I am trying to use supervised machine learning to predict the weight of crop (e.g. potatoes) from their respective length and width measures. Before fitting a specific model (e.g. linear regression), I want to perform a stratified sample of my features based on the frequency of a specific crop variety in my data set. For example, if I split my data in 5 partitions (i.e. I use cross validation) and variety1 accounts for 50% of my observations, 50% of the observations in each partitioned training set should correspond to variety1. This is the code I have tried in Python using sklearn (version 0.23):
import numpy as np
import pandas as pd
from sklearn.model_selection import StratifiedShuffleSplit
from sklearn.model_selection import cross_val_predict
from sklearn.linear_model import LinearRegression
# build pd.DataFrame
varieties = np.concatenate([np.repeat("variety1", 10),
np.repeat("variety2", 30),
np.repeat("variety3", 60)])
columns = {"variety": varieties,
"length": np.random.randint(30, 70, size=100),
"width": np.random.randint(40, 50, size=100),
"weight": np.random.random(100)*100 + 50}
df = pd.DataFrame(columns)
# stratified sampling
kf = StratifiedShuffleSplit(n_splits=5, test_size=0.2)
# fit model based on a cv splitter
lm = LinearRegression()
X = df.loc[:,"length":"width"]
y = df["weight"]
y_pred = cross_val_predict(lm, X, y, cv=kf.split(X, df["variety"]))
However, when I run this code I get the following error:
ValueError: cross_val_predict only works for partitions
This is a bit surprising for me because according to the documentation of sklearn we can use a splitter in the cv argument of cross_val_predict.
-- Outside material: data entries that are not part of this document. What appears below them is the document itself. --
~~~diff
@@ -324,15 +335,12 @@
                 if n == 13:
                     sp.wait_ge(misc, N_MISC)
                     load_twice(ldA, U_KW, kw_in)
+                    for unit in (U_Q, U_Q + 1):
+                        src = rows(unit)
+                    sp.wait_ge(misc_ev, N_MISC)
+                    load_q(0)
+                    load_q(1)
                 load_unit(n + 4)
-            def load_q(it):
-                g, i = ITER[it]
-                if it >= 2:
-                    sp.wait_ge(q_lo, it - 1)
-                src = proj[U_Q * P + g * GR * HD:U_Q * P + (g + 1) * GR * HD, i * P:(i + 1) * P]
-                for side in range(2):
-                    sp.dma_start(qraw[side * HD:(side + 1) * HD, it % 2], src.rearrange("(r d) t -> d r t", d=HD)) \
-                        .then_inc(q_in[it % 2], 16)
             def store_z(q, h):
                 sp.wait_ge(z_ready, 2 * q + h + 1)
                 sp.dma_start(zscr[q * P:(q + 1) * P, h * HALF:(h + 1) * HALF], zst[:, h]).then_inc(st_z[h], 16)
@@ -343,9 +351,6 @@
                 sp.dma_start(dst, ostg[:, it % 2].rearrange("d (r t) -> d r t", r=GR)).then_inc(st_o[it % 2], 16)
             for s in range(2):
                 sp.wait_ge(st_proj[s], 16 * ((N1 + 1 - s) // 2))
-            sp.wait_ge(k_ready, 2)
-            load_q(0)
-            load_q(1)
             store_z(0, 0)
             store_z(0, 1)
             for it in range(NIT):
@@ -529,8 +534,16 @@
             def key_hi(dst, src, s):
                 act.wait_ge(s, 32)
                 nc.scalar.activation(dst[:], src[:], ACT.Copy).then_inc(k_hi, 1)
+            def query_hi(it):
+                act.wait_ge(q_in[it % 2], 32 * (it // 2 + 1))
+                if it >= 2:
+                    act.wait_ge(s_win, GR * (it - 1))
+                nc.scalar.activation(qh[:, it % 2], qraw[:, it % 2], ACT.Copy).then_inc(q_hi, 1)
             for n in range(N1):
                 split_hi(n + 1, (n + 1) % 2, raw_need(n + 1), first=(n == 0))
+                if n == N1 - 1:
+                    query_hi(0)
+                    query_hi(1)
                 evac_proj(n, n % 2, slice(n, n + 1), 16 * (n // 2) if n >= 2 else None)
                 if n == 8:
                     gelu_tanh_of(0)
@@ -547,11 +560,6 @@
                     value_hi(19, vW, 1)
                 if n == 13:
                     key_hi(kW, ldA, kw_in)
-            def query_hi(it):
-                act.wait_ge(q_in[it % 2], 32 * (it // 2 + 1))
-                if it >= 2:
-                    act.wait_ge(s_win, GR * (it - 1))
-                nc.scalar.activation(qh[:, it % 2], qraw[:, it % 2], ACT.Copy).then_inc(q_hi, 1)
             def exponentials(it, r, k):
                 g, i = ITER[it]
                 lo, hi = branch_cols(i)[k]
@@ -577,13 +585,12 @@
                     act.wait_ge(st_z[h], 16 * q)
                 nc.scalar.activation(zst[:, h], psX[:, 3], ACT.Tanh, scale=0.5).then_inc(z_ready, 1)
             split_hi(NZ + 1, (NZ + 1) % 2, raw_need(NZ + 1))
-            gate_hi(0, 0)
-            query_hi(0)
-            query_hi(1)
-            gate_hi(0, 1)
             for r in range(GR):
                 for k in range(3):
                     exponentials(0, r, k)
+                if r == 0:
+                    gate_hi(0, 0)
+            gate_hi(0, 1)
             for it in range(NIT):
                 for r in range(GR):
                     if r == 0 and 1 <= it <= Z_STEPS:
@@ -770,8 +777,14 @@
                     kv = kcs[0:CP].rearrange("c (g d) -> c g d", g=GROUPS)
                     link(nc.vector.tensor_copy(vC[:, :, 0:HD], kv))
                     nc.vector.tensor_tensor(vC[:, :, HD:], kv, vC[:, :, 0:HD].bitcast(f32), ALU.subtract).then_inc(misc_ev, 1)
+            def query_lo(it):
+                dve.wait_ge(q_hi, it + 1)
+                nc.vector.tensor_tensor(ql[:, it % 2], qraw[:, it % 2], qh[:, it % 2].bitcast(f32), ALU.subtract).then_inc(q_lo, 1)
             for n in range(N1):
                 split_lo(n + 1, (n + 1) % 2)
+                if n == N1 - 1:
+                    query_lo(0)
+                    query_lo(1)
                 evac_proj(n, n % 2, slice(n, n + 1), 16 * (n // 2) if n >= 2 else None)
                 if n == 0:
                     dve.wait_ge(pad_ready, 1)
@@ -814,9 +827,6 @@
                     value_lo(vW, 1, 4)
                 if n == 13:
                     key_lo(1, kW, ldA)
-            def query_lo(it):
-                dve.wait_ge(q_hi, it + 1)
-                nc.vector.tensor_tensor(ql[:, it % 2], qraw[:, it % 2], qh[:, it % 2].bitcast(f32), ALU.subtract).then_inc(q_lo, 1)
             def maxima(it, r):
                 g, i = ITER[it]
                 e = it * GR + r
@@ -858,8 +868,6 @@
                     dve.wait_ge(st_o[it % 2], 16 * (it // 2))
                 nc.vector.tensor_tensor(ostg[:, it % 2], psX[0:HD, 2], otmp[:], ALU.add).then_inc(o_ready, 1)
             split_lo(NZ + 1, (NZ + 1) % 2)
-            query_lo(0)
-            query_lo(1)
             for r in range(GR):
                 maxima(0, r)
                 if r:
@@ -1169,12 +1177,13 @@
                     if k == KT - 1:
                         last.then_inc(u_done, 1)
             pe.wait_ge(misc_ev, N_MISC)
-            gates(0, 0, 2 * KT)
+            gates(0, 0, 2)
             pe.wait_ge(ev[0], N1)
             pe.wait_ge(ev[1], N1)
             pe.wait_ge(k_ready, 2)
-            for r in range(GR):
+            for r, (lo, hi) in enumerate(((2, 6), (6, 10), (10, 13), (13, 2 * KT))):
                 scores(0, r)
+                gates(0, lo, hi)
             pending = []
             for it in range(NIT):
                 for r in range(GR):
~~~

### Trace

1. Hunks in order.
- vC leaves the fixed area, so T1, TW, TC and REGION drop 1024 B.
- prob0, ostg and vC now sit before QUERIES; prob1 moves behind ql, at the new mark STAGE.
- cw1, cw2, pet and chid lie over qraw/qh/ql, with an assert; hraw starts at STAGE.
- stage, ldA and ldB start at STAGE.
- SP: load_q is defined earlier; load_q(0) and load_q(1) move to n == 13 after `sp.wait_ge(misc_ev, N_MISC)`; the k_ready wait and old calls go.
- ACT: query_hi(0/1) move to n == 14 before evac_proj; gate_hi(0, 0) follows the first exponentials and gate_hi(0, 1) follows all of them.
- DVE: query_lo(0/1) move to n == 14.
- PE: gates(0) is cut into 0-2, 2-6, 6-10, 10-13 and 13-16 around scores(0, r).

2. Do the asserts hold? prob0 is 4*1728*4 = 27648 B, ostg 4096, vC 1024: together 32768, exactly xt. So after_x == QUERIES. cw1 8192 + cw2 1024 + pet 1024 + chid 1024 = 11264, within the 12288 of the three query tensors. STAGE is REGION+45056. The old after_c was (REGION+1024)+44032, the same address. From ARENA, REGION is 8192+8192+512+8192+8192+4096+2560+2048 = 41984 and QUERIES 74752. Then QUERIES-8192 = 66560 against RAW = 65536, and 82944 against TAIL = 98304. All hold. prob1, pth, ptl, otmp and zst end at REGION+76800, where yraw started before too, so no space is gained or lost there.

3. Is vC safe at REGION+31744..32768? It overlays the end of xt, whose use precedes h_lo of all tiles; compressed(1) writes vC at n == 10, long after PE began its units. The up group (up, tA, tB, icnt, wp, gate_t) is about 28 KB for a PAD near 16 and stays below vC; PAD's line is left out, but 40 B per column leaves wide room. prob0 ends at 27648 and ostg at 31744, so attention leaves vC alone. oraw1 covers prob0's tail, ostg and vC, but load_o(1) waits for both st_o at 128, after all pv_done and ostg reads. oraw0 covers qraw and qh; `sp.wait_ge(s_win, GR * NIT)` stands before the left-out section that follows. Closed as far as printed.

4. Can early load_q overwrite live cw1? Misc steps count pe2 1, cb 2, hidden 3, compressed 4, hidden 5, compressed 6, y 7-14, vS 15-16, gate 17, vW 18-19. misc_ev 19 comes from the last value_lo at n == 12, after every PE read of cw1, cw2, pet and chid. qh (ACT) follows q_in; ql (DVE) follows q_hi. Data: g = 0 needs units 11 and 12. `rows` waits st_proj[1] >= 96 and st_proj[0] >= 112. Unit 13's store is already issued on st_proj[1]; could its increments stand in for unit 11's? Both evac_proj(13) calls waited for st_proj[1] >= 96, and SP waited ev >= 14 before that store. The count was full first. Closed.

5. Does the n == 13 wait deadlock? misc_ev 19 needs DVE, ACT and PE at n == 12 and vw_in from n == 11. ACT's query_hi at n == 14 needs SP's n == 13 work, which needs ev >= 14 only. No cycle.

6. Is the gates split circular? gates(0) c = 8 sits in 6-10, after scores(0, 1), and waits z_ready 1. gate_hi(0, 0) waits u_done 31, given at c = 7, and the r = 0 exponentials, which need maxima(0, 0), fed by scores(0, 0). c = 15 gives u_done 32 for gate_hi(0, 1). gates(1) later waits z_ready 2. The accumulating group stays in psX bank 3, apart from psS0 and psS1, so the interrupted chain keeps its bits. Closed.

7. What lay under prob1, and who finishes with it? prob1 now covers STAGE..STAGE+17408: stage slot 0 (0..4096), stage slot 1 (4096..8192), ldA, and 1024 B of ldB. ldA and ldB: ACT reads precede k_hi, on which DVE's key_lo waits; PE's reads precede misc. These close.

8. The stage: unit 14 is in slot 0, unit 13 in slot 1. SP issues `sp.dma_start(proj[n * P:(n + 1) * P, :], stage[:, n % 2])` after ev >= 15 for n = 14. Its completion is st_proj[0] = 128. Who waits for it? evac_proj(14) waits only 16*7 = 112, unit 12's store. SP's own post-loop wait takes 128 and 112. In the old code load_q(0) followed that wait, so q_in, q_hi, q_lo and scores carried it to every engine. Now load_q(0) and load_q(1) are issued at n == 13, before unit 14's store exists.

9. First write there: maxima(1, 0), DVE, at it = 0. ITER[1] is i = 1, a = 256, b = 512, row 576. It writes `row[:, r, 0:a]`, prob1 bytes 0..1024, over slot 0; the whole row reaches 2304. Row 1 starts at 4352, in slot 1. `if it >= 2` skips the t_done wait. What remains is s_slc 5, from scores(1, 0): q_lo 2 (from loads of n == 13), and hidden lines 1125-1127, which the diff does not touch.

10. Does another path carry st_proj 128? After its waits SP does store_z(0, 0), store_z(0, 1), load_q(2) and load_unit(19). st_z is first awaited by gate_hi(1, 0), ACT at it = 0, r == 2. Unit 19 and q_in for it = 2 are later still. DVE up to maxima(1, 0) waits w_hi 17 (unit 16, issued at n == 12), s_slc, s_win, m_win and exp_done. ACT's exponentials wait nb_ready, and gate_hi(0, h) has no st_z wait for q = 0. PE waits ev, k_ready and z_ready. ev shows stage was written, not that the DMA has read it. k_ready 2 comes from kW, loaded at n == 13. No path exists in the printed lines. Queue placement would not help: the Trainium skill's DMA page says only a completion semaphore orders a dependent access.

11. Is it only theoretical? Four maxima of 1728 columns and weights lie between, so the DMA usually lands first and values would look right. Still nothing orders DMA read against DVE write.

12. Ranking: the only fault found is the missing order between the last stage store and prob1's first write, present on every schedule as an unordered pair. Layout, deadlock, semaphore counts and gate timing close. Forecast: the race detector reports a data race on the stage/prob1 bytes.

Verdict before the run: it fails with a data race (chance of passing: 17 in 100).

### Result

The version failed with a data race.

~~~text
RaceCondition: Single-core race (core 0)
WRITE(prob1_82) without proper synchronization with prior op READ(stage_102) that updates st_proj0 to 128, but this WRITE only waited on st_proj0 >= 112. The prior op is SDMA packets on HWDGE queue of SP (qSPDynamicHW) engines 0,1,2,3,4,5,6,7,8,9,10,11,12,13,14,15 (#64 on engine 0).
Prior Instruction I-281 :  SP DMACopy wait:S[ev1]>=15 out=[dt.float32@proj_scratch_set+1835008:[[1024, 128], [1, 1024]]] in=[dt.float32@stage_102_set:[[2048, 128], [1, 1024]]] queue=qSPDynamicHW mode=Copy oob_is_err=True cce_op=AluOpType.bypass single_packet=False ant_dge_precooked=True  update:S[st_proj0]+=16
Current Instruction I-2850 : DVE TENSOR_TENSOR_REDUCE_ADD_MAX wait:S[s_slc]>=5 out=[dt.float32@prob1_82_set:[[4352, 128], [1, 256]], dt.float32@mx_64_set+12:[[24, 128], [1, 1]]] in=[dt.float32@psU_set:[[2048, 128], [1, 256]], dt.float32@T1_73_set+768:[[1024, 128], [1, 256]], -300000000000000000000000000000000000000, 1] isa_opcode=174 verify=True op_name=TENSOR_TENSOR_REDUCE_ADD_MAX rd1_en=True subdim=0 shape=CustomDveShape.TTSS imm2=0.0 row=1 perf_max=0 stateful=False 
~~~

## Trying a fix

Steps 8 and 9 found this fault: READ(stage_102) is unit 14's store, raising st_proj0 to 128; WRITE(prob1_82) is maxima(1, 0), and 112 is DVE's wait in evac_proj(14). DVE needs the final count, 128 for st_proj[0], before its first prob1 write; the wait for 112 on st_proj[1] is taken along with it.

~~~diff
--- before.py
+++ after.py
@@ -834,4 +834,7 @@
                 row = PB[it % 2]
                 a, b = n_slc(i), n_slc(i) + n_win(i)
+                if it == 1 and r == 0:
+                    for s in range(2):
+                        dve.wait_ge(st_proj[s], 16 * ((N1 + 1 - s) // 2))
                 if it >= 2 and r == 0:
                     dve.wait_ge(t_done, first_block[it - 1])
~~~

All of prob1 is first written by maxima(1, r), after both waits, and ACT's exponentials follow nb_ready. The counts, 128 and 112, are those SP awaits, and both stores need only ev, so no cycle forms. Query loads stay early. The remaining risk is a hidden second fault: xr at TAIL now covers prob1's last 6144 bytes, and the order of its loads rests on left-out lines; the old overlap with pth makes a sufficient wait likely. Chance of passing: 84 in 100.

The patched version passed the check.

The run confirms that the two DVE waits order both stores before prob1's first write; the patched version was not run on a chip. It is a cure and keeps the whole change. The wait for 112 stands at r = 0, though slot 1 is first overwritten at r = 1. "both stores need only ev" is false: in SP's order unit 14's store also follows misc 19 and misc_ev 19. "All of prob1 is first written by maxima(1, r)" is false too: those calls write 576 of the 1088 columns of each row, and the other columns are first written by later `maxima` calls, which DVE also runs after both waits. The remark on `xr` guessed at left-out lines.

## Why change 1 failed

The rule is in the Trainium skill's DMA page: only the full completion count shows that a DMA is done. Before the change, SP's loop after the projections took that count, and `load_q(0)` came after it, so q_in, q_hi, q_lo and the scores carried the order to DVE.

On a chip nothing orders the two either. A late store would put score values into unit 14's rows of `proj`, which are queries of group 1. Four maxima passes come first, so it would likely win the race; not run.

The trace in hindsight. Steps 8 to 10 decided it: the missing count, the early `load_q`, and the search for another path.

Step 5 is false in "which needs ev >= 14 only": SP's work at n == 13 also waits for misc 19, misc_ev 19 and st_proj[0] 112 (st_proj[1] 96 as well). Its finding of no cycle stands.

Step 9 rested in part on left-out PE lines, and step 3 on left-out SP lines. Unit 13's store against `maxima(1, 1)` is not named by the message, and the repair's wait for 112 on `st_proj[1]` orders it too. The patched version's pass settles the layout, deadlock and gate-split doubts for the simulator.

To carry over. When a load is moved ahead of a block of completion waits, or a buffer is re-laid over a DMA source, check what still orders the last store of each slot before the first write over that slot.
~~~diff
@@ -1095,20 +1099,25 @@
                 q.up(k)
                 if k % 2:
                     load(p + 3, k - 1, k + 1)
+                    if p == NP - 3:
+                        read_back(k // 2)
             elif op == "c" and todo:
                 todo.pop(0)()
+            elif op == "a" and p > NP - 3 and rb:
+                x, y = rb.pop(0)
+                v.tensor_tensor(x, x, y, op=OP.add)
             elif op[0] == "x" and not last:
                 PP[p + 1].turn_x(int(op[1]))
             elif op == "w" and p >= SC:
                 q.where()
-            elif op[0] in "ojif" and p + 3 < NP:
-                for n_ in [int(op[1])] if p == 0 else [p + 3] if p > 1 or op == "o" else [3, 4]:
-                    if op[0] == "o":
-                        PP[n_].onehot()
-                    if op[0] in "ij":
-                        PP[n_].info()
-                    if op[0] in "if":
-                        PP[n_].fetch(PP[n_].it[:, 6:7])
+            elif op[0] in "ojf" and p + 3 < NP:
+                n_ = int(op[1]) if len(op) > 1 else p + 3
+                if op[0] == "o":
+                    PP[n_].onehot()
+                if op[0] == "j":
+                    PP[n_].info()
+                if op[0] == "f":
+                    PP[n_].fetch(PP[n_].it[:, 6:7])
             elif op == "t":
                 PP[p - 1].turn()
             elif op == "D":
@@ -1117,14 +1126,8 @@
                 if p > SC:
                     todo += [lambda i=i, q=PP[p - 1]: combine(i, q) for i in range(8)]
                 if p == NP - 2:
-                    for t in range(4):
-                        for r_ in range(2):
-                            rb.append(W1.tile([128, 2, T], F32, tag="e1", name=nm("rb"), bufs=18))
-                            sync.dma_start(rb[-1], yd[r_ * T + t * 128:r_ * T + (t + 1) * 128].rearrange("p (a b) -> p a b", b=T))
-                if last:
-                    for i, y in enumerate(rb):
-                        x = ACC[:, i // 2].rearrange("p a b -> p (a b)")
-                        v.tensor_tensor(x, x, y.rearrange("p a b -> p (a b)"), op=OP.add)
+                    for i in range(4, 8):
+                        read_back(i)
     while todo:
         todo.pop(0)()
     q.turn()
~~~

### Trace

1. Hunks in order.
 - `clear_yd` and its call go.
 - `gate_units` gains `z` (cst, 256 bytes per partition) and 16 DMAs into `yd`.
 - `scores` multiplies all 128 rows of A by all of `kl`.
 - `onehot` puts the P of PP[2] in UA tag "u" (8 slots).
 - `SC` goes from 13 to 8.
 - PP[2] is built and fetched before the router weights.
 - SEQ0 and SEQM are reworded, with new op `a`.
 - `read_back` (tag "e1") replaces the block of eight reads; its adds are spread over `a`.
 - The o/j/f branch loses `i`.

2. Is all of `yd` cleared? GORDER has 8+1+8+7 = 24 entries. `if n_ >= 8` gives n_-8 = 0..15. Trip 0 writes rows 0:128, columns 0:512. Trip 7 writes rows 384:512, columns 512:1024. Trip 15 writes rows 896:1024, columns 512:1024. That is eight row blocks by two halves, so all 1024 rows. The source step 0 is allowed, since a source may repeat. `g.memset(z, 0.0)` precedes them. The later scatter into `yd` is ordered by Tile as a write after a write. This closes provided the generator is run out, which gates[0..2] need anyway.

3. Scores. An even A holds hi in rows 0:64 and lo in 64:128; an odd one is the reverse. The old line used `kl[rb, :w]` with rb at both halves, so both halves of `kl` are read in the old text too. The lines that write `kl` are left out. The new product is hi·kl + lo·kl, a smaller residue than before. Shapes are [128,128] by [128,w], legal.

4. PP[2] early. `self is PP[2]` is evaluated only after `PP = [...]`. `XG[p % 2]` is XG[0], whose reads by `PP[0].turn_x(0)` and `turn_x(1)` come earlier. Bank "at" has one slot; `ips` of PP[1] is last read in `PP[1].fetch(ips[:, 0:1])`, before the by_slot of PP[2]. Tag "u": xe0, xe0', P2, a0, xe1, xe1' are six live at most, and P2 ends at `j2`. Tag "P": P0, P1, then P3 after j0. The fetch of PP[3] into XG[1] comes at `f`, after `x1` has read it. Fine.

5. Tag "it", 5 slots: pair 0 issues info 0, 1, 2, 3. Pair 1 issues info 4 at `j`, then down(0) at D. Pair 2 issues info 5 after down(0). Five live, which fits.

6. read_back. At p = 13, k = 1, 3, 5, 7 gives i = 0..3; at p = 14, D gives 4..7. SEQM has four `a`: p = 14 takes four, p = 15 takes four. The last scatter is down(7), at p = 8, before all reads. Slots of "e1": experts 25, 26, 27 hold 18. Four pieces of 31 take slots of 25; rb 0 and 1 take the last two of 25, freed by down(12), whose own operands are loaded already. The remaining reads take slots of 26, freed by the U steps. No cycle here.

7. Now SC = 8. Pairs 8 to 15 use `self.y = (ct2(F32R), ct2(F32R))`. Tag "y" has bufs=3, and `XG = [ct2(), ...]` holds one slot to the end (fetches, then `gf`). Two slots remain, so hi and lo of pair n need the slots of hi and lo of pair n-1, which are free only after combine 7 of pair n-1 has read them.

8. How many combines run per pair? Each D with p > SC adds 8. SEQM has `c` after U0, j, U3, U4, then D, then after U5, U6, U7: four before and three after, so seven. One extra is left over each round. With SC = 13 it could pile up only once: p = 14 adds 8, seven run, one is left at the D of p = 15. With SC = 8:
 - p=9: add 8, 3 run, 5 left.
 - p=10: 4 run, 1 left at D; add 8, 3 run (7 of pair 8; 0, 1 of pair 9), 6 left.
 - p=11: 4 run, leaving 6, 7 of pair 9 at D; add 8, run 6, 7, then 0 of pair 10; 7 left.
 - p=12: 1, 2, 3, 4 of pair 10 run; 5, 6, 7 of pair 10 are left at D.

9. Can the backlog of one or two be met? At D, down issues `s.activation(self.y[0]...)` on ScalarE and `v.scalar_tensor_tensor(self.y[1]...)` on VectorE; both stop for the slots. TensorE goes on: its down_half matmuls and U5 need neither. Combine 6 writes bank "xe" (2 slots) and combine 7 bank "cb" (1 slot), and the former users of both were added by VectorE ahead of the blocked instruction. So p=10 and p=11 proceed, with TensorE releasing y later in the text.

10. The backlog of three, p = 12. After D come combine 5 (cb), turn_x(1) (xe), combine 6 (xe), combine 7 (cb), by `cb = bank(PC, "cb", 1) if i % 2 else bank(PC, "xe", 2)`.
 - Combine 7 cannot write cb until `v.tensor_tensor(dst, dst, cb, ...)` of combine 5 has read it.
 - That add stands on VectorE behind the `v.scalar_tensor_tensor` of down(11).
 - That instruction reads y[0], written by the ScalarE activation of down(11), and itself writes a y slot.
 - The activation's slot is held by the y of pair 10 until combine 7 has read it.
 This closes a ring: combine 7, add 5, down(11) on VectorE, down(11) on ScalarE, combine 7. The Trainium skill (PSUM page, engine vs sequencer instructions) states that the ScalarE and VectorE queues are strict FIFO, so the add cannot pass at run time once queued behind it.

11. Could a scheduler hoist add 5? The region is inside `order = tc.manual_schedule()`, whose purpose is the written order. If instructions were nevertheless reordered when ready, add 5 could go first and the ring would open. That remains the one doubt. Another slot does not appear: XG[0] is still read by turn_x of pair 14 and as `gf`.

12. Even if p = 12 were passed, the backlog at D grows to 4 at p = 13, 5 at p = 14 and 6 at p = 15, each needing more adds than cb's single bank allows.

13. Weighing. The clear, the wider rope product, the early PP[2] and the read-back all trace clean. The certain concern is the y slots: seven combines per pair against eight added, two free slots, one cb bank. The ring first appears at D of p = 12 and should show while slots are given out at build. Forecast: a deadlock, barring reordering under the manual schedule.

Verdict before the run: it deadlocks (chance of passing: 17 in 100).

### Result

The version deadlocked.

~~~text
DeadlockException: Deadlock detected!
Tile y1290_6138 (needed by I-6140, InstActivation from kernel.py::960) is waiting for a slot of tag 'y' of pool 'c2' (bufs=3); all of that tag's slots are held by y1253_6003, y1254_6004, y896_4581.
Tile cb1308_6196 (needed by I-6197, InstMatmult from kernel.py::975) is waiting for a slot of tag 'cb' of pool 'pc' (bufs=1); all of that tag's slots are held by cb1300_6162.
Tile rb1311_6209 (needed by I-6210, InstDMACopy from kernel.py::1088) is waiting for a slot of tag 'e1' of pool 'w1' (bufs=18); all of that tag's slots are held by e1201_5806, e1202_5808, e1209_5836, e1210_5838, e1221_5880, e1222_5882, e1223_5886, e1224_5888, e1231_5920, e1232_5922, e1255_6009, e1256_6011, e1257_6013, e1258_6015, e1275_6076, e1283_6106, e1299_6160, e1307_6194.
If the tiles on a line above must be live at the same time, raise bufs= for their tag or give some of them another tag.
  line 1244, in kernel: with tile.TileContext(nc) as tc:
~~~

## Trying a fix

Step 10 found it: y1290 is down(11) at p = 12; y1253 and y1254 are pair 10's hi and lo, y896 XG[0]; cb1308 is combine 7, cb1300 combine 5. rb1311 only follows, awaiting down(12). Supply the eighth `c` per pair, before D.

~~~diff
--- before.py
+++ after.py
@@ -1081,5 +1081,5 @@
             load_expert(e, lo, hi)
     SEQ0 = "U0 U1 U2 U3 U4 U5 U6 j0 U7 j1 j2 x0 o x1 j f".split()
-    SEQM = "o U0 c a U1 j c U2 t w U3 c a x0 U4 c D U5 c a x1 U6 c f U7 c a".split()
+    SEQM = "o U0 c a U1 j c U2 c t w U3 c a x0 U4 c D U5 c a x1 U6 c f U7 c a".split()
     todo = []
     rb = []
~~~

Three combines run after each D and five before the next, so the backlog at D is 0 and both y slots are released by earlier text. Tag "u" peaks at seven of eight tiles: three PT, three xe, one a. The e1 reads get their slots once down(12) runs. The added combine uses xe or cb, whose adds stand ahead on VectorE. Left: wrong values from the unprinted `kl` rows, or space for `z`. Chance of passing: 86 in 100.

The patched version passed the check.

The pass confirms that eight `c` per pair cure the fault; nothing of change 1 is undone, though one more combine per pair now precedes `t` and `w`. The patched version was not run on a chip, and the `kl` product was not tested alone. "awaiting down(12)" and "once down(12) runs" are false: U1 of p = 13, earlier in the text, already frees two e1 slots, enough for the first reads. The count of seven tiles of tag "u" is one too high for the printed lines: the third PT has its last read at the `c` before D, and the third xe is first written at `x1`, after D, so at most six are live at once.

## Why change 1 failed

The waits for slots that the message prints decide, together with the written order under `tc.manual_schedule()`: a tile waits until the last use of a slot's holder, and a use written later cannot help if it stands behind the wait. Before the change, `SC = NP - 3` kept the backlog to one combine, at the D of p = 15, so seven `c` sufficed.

I know that I can use a for loop to accomplish what I want:
kf = StratifiedShuffleSplit(n_splits=5, test_size=0.2)
X = df.loc[:,"length":"width"]
y = df["weight"]
y_pred = np.zeros(y.size)
for train_idx, test_idx in kf.split(X, df["variety"]):
#get subsets of variables from CV
X_train, X_test = X.iloc[train_idx], X.iloc[test_idx]
y_train, y_test = y.iloc[train_idx], y.iloc[test_idx]
#fit model
lm.fit(X_train, y_train)
pred_vals = lm.predict(X_test)
#store predicted values
y_pred[test_idx] = pred_vals
However, I would prefer to use a cross_val_predict to make the code a bit more compact. Is it possible?